I need to store a huge amount of binary data into a file, but I want also to read/write the header of that file in XML format.
Yes, I could just store the binary
This is not natively supportted by JAXB as you do not want serialize the binary data to XML, but can usually be done in a higher level when using JAXB. The way I do this is with webservices (SOAP and REST) is using MIME multipart/mixed messages (check multipart specification). Initially designed for emails, works great to send xml with binary data and most webservice frameworks such as axis or jersey support it in an almost transparent way.
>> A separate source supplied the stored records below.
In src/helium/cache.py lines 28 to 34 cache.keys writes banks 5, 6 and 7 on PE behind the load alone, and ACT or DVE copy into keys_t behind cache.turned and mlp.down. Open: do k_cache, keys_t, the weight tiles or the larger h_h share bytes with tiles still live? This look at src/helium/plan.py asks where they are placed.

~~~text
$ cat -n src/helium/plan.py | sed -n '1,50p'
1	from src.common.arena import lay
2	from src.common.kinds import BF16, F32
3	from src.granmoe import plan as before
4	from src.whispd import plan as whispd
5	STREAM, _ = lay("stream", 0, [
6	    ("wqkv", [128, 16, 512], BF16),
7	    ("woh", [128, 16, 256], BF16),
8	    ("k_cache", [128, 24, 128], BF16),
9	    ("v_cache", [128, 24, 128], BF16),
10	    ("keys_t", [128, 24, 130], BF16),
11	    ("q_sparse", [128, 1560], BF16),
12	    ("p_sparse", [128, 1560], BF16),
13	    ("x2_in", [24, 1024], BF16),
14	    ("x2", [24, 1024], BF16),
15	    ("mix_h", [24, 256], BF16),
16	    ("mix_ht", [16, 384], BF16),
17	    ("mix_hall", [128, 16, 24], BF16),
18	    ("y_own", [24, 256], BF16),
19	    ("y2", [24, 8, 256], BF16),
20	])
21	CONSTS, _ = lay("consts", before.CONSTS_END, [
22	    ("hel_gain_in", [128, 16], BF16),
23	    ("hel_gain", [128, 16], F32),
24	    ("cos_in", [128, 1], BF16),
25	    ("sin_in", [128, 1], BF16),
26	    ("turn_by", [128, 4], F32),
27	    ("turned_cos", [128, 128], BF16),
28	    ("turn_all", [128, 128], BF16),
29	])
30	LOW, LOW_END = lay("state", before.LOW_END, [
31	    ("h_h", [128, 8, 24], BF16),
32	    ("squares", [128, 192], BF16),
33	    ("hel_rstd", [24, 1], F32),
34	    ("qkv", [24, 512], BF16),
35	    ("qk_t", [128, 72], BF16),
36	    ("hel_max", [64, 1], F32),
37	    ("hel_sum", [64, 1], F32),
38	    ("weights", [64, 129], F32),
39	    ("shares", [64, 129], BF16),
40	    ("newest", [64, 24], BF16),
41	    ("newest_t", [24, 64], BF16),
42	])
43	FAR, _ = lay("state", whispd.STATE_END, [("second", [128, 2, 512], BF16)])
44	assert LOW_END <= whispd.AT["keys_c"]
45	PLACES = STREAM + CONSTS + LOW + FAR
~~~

Here is an example of sending an object in XML together with a binary file with REST webservice using Jersey with the jersey-multipart extension.
XML object
@XmlRootElement
public class Book {
private String title;
private String author;
private int year;
//getter and setters...
}
Client
byte[] bin = some binary data...
Book b = new Book();
b.setAuthor("John");
b.setTitle("wild stuff");
b.setYear(2012);
MultiPart multiPart = new MultiPart();
multiPart.bodyPart(new BodyPart(b, MediaType.APPLICATION_XML_TYPE));
multiPart.bodyPart(new BodyPart(bin, MediaType.APPLICATION_OCTET_STREAM_TYPE));
response = service.path("rest").path("multipart").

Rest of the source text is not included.